These are burst power measurements. Let me know if you like them and I will run them in future reviews. I think there is some merit to measuring this way as music is not continuous sine wave.
Absolutely love them, thanks!
I think they are almost (almost, not quite) more valuable than continuous power. The peak measurements are so much more representative of how they perform for real music, as you said.
Continuous power measurements are valuable because they show us how robust a design is, and a torture test like that can tell you how a unit will perform under the worst possible conditions. But as you say, this is not really related to actual musical performance.
Personally, I think 67 watts is not enough for home listening.
I find that many of my amps in the 30-80 watt range get plenty loud for a lot of situations. Maybe not for a main system in a large room but generally they can be very enjoyable.
After all the difference between 67W and 100W is less than 3dB.
67W gets you about 101.5db continuous from 85db/W efficient speakers at 8'. So you can listen at 80dB average and still have 20db of headroom. And of course we get another few dB on top of that thanks to those dynamic peaks.

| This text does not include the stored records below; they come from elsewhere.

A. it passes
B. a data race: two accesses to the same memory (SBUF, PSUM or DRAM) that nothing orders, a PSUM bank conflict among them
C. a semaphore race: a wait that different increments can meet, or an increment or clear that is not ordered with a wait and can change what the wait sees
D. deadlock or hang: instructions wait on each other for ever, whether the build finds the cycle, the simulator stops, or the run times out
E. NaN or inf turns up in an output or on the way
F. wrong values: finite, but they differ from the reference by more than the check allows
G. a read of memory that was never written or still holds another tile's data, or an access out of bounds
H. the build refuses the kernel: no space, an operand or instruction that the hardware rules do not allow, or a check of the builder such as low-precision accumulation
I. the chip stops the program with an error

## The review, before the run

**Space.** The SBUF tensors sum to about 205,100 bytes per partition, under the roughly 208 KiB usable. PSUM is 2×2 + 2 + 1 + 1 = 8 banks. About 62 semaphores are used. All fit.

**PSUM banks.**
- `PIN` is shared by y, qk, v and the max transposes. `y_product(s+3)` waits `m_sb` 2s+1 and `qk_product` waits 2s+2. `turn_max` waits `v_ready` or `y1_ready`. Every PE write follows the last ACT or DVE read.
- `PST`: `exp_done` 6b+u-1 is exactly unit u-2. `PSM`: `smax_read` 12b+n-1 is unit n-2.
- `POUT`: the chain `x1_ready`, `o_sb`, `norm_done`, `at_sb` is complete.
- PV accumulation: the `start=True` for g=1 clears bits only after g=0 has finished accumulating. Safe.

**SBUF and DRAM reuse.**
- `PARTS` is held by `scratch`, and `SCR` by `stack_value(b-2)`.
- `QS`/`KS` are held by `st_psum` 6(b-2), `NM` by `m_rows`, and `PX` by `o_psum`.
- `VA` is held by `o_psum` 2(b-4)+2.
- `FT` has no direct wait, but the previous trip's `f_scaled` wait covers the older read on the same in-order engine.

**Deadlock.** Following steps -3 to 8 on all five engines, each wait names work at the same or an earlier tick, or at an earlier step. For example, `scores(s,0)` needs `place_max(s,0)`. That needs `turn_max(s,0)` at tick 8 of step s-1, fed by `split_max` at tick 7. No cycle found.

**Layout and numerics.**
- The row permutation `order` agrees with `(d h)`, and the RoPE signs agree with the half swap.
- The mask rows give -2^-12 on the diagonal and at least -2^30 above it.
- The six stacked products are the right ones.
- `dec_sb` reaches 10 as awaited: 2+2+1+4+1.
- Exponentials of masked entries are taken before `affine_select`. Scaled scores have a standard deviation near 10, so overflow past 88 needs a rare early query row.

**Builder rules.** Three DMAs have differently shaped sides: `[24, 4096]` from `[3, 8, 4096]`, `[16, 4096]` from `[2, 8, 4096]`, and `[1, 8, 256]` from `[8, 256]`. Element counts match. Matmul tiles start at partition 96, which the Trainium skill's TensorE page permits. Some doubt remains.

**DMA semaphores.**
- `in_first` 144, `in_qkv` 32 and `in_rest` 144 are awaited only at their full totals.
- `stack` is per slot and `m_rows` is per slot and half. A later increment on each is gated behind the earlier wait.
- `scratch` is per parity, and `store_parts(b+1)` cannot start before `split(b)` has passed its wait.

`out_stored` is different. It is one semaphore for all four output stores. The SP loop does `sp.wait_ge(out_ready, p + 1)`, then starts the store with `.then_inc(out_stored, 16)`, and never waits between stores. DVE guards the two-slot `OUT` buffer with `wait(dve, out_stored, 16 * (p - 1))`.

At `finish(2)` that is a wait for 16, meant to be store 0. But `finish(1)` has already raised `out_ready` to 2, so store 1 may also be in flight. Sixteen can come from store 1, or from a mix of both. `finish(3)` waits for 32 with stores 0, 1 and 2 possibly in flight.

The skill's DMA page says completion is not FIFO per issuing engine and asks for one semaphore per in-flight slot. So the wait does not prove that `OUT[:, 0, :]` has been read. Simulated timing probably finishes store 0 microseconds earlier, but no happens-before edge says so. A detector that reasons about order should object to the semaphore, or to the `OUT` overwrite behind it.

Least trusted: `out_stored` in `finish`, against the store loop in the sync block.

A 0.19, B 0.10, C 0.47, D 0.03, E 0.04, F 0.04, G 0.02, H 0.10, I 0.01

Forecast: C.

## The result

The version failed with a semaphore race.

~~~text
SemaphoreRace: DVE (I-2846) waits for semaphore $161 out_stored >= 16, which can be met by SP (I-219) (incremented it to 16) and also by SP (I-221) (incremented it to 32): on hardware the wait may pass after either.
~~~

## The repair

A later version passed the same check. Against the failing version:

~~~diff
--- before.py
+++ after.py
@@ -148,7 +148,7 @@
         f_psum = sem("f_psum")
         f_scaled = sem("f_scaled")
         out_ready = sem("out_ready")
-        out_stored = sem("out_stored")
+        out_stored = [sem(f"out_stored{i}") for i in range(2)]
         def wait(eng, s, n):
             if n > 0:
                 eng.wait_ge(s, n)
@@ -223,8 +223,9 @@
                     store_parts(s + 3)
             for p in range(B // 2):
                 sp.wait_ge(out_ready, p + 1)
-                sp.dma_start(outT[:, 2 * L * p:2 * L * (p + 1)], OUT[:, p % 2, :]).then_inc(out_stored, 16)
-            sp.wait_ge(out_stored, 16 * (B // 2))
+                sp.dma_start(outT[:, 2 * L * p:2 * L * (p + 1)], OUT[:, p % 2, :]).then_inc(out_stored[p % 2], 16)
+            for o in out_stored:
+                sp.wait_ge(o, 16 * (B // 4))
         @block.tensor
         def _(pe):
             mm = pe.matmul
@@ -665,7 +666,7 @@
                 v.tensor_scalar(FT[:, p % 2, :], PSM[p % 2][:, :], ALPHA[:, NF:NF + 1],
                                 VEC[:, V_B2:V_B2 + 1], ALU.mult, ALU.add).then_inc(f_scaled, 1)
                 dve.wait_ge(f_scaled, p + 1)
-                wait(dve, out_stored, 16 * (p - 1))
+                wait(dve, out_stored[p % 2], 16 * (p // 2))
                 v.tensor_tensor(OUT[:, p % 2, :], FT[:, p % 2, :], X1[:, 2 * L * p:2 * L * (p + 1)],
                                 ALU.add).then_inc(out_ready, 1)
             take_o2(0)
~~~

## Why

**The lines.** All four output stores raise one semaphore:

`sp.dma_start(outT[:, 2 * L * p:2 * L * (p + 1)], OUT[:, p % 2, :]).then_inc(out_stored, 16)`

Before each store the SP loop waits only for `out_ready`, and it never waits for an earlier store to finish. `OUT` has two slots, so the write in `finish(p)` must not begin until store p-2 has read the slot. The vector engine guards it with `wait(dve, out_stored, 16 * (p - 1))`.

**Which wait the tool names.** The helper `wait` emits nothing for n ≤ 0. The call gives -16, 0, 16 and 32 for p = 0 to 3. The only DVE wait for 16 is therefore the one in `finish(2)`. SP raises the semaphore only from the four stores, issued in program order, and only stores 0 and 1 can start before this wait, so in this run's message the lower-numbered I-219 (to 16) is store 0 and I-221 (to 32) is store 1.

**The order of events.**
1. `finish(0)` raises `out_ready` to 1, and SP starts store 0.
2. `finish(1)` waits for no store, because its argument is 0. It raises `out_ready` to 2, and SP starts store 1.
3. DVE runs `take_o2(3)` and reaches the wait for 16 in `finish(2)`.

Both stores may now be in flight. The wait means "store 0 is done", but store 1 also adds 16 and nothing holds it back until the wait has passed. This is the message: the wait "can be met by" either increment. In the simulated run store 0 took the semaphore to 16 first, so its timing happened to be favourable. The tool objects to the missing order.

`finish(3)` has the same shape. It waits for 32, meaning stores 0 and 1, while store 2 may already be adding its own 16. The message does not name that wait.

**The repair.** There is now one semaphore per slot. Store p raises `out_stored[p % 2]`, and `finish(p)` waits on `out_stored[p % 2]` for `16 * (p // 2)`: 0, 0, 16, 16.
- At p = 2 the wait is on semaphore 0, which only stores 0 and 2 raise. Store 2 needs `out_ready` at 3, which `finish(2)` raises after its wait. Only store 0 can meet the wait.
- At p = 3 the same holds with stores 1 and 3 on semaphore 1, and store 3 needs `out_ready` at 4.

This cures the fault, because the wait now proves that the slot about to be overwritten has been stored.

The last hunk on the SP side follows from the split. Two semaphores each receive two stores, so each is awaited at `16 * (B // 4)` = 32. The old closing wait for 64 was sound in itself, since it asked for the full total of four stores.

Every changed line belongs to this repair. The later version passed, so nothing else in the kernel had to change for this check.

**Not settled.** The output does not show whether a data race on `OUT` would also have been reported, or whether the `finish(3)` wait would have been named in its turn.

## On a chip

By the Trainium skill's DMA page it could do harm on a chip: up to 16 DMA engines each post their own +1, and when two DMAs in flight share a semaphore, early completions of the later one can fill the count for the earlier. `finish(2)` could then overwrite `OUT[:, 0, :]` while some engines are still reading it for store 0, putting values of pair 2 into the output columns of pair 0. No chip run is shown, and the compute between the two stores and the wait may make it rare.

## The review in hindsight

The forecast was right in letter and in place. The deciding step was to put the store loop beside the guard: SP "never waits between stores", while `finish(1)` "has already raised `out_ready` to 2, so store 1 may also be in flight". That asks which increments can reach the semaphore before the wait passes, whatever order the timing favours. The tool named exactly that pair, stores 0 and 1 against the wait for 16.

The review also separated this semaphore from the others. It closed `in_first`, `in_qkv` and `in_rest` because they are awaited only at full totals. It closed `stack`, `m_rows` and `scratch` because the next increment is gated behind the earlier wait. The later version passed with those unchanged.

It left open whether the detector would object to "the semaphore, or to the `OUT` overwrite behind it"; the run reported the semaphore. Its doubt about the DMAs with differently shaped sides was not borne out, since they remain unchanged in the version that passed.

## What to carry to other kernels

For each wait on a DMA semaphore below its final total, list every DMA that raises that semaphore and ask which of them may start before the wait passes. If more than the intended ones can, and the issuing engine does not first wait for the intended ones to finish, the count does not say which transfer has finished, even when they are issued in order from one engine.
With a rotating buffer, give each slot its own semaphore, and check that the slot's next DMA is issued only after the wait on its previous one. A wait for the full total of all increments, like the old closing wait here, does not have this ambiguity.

Today's speakers have become smaller in size and shrunk in efficiency, needing fair bit of power to get them to produce proper dynamics.
That's the problem with small speakers, right? You can't just dump power into them to get high SPL. Most of them can't handle much more than 100W.
Bottom line IMO is that if you want some real SPL and satisfying dynamic peaks generally the way to get there is efficient speakers (possibly coupled with powered subs). With small speakers you can't get there with any number of watts.
Even a high-power 100W or 150W continuous amp will only get those tiny bookshelves 3dB louder. Most small bookshelves will be distorting by that point anyway.